When development organizations empower communities to produce their own food and add value to existing resources, they contribute in building strong communities and minimize government spending to solve problems being created by externalities like environmental damage. The same applies when private companies and financial institutions provide better incomes and unlock opportunities that prevent environmental damage caused by low wages and limited sources of livelihood. Such interdependencies are rarely explored as most private companies and development agencies are obsessed with pursuing an isolated impact.
The best thing the private sector and development agencies can do is creating a socio-economic system that enables people and communities to be resilient in the face of future shocks. Dealing with COVID19 is good training for dealing with climate change which certainly presents a much bigger disaster because it cannot be cured with a vaccine-like COVID19 to limit its impact.
Business can still much for social good
The tendency by African countries to appeal for support to the donor world runs the risk of underestimating how much business including local businesses such as SMEs can do for social good if the system is structured in the right way. While COVID19 has shown that there is a limit to what the free market can solve when properly organized African mass food markets can solve much more than they are currently doing.
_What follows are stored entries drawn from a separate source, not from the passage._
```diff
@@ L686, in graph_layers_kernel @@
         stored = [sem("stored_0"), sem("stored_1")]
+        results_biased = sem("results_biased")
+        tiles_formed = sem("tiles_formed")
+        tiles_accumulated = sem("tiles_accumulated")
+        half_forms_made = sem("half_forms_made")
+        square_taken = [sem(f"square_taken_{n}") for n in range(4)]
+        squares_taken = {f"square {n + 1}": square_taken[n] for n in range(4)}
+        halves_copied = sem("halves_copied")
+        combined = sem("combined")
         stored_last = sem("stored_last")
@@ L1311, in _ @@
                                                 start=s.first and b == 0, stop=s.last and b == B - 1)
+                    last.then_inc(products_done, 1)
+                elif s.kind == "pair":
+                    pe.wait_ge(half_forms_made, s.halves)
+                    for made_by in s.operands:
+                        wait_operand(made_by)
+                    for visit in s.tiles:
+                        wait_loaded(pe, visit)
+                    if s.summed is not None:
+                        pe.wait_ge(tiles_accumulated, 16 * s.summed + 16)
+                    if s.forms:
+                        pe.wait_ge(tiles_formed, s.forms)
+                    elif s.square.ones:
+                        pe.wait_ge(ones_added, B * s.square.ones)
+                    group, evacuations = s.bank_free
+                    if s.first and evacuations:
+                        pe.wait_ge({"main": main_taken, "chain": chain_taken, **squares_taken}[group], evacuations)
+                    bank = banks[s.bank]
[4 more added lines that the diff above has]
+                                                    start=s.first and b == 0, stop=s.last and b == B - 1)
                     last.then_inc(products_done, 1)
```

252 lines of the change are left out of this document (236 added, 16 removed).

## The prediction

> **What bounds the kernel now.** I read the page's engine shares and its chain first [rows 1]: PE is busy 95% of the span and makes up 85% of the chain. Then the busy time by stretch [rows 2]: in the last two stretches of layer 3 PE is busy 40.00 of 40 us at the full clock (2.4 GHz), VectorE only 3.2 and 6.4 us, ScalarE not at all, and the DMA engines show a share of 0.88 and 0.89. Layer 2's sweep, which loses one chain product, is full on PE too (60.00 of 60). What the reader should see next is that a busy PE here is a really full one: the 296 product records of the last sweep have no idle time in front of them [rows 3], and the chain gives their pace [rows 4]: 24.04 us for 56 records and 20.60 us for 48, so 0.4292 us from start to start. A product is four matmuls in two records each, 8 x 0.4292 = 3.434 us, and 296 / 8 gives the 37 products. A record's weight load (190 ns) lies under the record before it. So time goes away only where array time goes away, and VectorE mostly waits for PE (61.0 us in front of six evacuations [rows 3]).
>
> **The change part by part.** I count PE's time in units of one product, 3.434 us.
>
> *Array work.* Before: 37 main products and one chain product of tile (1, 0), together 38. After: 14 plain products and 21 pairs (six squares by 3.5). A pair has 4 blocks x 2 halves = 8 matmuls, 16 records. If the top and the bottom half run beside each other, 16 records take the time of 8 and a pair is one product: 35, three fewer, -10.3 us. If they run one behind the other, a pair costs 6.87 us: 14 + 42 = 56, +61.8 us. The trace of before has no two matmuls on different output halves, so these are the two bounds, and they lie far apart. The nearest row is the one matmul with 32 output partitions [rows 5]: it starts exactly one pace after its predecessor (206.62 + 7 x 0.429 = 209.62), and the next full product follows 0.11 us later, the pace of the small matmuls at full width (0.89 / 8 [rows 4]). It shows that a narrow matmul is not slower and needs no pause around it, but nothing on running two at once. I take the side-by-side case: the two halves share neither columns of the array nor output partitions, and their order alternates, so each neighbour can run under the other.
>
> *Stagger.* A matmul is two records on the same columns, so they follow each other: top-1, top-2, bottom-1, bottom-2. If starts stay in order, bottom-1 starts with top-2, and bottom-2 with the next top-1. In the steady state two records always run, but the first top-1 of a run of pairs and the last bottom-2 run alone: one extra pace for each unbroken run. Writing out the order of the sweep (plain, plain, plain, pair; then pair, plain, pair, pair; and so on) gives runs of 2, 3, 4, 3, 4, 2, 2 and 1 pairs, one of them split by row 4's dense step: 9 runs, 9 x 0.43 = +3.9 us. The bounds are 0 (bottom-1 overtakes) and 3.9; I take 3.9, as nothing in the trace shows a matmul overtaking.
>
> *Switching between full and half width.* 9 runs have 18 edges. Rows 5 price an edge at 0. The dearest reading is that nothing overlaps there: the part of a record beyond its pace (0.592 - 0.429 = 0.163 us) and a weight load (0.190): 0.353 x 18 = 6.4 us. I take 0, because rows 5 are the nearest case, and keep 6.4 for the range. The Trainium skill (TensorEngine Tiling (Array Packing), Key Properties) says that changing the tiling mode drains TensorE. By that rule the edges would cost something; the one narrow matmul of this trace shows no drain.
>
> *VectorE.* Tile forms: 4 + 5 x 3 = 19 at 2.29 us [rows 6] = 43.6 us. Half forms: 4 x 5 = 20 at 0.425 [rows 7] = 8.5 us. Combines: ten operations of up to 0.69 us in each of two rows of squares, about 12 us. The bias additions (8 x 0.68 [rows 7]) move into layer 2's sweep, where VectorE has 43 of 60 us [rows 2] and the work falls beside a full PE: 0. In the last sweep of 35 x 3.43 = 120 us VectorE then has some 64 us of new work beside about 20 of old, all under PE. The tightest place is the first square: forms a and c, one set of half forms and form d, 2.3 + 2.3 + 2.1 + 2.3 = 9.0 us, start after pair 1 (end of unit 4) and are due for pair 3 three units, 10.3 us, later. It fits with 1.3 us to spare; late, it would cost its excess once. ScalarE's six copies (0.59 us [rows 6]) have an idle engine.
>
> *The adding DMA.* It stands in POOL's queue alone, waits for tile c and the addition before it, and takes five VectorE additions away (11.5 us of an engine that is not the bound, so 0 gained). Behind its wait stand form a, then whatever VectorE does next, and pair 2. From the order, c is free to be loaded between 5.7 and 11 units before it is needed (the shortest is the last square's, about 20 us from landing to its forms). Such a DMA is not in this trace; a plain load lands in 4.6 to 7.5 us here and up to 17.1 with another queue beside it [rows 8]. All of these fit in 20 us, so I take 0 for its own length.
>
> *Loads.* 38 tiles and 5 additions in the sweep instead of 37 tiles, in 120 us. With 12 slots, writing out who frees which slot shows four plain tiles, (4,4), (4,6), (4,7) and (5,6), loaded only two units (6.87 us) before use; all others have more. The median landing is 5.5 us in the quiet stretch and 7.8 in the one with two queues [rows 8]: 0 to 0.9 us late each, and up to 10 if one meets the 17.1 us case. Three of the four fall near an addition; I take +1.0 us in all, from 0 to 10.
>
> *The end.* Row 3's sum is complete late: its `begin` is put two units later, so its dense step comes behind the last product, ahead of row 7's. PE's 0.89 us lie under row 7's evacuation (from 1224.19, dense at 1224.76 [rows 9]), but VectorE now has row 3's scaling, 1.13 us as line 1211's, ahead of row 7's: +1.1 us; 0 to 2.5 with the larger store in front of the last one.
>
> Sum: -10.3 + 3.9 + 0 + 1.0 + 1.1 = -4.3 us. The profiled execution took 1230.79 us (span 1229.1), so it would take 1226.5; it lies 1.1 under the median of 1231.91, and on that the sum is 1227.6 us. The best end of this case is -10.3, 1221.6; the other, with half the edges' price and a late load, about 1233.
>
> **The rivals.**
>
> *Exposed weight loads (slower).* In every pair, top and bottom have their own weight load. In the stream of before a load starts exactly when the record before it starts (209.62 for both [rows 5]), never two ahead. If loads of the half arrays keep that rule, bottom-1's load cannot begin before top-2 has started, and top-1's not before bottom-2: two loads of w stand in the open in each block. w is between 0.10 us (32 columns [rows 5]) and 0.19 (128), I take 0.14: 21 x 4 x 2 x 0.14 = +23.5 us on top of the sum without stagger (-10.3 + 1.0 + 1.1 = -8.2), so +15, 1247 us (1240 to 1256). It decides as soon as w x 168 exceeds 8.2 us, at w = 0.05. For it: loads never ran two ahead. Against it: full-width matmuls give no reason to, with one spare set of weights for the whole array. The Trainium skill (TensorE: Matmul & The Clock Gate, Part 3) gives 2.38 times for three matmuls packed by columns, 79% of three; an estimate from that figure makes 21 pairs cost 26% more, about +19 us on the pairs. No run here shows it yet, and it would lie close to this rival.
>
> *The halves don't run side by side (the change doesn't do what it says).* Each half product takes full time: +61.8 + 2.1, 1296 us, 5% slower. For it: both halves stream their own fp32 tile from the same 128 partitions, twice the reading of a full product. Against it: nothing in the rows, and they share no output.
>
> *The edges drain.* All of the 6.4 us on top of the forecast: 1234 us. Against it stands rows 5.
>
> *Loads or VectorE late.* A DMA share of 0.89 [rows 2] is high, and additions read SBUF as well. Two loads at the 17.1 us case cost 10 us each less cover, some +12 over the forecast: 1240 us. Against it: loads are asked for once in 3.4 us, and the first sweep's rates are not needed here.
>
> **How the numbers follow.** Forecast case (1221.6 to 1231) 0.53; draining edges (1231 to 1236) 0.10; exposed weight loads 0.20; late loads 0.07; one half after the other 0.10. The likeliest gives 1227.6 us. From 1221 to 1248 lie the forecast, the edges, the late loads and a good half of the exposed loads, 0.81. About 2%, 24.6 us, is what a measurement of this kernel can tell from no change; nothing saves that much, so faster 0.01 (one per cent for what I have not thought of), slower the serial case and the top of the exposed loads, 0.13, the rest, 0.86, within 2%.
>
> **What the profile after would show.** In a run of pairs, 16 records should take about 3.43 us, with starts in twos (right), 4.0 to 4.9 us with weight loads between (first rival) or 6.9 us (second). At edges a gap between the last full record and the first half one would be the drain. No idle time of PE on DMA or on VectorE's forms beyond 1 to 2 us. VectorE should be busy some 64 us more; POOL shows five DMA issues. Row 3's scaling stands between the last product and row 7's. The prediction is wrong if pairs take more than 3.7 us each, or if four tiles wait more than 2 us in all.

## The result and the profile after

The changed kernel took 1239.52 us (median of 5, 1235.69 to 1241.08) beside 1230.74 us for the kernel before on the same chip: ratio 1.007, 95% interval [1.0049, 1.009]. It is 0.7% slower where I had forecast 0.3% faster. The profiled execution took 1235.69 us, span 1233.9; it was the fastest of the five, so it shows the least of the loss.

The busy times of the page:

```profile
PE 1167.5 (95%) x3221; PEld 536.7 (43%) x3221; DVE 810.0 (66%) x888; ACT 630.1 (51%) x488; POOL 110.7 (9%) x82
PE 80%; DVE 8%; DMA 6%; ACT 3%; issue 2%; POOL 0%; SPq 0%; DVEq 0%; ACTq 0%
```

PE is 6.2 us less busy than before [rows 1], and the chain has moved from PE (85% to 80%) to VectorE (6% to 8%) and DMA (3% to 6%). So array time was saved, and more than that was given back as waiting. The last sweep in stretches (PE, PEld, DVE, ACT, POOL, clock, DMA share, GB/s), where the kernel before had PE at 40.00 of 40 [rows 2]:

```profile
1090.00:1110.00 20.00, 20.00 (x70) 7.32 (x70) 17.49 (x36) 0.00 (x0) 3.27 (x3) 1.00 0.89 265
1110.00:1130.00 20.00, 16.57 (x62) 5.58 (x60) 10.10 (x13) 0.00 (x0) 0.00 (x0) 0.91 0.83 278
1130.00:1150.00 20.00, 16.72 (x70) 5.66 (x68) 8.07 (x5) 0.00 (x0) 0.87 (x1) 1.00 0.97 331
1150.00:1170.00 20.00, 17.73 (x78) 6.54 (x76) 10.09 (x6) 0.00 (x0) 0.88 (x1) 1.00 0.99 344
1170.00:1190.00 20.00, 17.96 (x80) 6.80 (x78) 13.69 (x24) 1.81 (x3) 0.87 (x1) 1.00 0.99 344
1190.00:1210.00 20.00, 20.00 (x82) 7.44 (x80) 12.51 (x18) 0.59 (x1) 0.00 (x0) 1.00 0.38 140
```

As part of the private sector, agricultural markets have enabled the agriculture sector to achieve more than what the development sector has done.
Using agriculture as the main catalyst, the private sector has pulled millions of Africans out of poverty and created innovations like value chain systems that have improved many people’s lives. There is no doubt that if restructured properly post-COVID19, the private sector can become a more powerful force for social good. The private sector cannot solve all problems because there are plenty of challenges that the market cannot solve by itself. For instance, disability issues cannot be fully solved through private agricultural enterprises. To a large extent, all country’s class and social justice issues that the market is not able to solve by itself.
Some elements of the environmental crisis we are currently facing are not going to be solved solely by business behaving differently. Such issues are going to require public-policy solutions. This is where the government and the not-for-profit sector like development agencies are absolutely necessary for generating collective solutions. That will ensure Samson Mundodzi and millions of disabled people in the developing world will do not continue to remain marginalized.